Accueil Actu

En Afghanistan, le rugby veut sortir de la mêlée

Ils sont une trentaine d'adolescents enthousiastes à faire un "touch rugby" sur un terrain poussiéreux de Kaboul. Introduit à la faveur de la présence internationale, le rugby, inconnu il y a 10 ans à peine, séduit toujours plus une jeunesse afghane avide de nouveaux sports.

Certains des joueurs sont torse nu, d'autres portent des maillots de foot. Aucun n'est chaussé de crampons mais tous suent abondamment, sous une chaleur accablante. Le niveau de motivation générale est saisissant.

Tout comme le cricket, qui a connu un essor fulgurant, l'équipe nationale ayant participé en juin à la Coupe du monde en Angleterre, le rugby est une pratique récente en Afghanistan, pays qui comme tant d'autres vénère le ballon rond.

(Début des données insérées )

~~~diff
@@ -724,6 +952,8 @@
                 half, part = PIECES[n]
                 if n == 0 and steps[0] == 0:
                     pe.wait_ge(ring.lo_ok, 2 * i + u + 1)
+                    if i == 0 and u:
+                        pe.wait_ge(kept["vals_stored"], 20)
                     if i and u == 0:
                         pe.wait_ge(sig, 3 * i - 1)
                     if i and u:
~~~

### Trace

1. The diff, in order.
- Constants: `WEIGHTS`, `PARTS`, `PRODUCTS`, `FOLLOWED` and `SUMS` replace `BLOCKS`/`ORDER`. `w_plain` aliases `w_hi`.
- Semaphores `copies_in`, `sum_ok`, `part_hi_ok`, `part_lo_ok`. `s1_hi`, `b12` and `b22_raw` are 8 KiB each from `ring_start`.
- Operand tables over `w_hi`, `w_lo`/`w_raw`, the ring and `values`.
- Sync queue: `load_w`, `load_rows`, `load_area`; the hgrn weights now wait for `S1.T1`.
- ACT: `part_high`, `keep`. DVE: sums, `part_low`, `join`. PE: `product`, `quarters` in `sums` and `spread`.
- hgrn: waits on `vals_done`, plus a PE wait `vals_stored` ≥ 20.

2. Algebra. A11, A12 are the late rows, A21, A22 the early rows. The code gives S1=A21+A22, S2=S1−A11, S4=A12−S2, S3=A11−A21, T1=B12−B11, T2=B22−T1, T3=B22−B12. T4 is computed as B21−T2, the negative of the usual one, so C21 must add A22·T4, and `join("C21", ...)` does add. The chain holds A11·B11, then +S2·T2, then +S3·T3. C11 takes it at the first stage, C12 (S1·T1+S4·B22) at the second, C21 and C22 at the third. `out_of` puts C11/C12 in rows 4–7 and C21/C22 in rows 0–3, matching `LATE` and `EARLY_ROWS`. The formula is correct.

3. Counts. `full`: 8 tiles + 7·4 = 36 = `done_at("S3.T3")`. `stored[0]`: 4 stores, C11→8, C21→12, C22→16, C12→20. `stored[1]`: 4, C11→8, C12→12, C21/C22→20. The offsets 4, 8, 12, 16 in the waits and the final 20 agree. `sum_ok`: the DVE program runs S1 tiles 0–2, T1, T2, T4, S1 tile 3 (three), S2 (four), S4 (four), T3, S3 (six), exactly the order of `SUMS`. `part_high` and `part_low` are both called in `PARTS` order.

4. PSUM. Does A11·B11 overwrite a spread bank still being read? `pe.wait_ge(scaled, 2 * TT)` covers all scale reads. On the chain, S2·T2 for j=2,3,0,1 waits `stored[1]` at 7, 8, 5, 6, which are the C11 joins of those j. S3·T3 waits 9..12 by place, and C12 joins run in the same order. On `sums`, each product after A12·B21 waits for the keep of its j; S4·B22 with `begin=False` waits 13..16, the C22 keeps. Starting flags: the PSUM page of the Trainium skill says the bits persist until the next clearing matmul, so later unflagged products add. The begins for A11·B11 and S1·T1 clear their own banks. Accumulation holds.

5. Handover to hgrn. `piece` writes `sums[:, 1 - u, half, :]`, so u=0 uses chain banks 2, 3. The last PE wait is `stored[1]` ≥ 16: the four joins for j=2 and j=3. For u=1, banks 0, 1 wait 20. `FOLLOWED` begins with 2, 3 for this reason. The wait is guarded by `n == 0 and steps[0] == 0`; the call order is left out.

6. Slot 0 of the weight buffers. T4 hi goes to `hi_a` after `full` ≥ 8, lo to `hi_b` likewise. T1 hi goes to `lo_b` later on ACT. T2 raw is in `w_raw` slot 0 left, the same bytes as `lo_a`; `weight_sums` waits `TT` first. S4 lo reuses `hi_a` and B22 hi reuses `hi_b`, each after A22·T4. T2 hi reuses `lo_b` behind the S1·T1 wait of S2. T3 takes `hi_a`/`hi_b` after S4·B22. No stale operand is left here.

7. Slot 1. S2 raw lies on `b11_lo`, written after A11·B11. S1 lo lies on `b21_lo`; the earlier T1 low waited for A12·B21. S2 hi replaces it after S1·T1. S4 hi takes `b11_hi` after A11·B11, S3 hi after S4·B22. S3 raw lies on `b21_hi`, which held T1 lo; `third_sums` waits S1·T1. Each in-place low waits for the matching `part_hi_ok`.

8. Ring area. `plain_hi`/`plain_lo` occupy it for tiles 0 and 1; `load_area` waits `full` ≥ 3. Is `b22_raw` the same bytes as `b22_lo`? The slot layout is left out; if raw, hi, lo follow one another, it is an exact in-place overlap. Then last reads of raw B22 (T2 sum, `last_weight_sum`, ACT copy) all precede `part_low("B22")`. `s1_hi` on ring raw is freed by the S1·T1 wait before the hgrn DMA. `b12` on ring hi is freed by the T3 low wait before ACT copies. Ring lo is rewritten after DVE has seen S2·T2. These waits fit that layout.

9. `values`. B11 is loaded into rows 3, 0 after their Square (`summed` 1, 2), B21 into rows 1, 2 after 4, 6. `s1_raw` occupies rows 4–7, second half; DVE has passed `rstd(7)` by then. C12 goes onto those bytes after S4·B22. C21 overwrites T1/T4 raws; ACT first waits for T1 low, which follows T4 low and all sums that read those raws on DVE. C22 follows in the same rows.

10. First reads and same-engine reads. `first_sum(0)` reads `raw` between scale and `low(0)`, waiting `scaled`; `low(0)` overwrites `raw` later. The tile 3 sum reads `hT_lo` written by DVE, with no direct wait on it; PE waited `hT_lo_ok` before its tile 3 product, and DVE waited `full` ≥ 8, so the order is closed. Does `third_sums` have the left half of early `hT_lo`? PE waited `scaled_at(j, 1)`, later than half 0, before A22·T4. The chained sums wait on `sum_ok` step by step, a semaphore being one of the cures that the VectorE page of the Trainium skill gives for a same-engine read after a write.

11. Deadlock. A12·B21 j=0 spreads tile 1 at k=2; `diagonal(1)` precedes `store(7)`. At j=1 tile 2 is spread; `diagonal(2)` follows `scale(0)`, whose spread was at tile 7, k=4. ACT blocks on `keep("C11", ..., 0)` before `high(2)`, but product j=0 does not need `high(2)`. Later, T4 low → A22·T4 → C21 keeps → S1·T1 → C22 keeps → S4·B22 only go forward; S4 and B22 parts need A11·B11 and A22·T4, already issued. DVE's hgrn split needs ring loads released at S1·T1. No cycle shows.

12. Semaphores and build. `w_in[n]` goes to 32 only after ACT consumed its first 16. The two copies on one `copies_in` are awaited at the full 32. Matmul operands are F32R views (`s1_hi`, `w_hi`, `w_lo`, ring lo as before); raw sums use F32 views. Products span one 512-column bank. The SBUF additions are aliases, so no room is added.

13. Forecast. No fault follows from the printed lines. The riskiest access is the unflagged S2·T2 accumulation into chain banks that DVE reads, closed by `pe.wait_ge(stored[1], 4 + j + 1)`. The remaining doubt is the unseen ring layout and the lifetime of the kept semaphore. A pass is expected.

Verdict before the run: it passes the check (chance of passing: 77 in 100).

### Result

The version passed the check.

Lutfullah Kazemi, 16 ans, explique s'y être mis justement parce que c'est "un sport nouveau". "Dans le rugby, j'aime les plaquages et les passes", affirme ce lycéen, ancien passionné de football, qui rêve déjà de carrière internationale.

Mais, dans un pays en guerre depuis près de quarante années, musculation et sports de combat sont généralement rois. A l'instar du MMA, et surtout du taekwondo, qui a permis à l'Afghanistan de glaner ses premières médailles olympiques.

La pratique du rugby, initiée par des passionnés civils ou militaires, se structure lentement. Stephen Brooking, un Britannique qui conseille la Fédération afghane de rugby (ARF), en est convaincu: "les Afghans possèdent toutes les caractéristiques" pour y briller, notamment "la condition physique et la force".

"Pour l'instant, on se concentre sur le rugby à sept, afin de construire des compétences à un niveau plus facile à comprendre que le rugby à XV. Mais il y a des Afghans très costauds qui seront adaptés pour le XV", explique-t-il après l'entraînement de l'équipe de lycéens, au nord de Kaboul.

Les conditions d'entraînement sont encore très précaires. Un peu partout des plaques de gazon synthétique sont arrachées. A chaque accélération ou prise d'appuis, les chaussures des joueurs dérapent sur le sable.

Plaquer n'est pas envisageable et seul le "rugby toucher" est permis "sinon les garçons risquent de se blesser", regrette Abdul Habib, l'entraîneur de cette équipe nommée "Qahramanan" ("champions" en dari, la principale langue afghane).

Mais le sport se développe. Aujourd'hui, 18 équipes ont été formées dans les écoles et universités de la capitale afghane et six autres dans d'autres provinces du pays, affirme Aref Wardak, le porte-parole de l'ARF.

Trois championnats jeunes et séniors vont démarrer à l'automne et un équipe féminine a été mise sur pieds à Kaboul, avec l'espoir que d'autres suivent, poursuit-il.

- "Où est le but ?"-

L'Afghanistan n'est pas encore membre de l'instance du rugby international, World Rugby. Mais la fédération afghane a reçu le soutien de la confédération asiatique, qui l'aide à former arbitres et entraîneurs.

L'équipe nationale de rugby à 7 a aussi pu participer aux Jeux d'Asie l'été dernier. Elle a manqué de peu de se qualifier pour les quarts de finale avec une équipe dans laquelle avaient pris part des Afghans expatriés.

Mais, pour construire un avenir, la fédération se doit de miser sur sa jeunesse, en démarrant par les écoles.

"Il nous faut d'abord convaincre les professeurs de l'intérêt du rugby, des valeurs de ce sport de gentleman avec un profond respect des règles et de l'adversaire. Et que les enfants trouvent ça amusant", observe Aref Wardak.

Le porte-parole de la fédération se rappelle de ses premiers contacts avec des collégiens. "Ils demandaient +où est le but+", "pourquoi il faut faire des passes en arrière ?" et pensaient "qu'une mêlée était un début de bagarre", sourit Aref Wardak.

"Au début, c'était très difficile", reconnaît également Abdul Habib, quatre ans après avoir fait découvrir le ballon ovale aux "Qahramanan". "Il m'a fallu environ deux mois pour leur expliquer ce qu'était le rugby", se souvient-il.

"Ce qui manque le plus (pour développer le rugby) ce sont des terrains" qui constituent "un bien précieux à Kaboul", ville en fulgurante expansion démographique, souligne Stephen Brooking.

Une parcelle de 10.000 m2 sera bientôt allouée à la seule pratique du rugby, selon l'ARF. Restera ensuite à trouver des fonds pour construire les installations et une pelouse dignes de ce nom.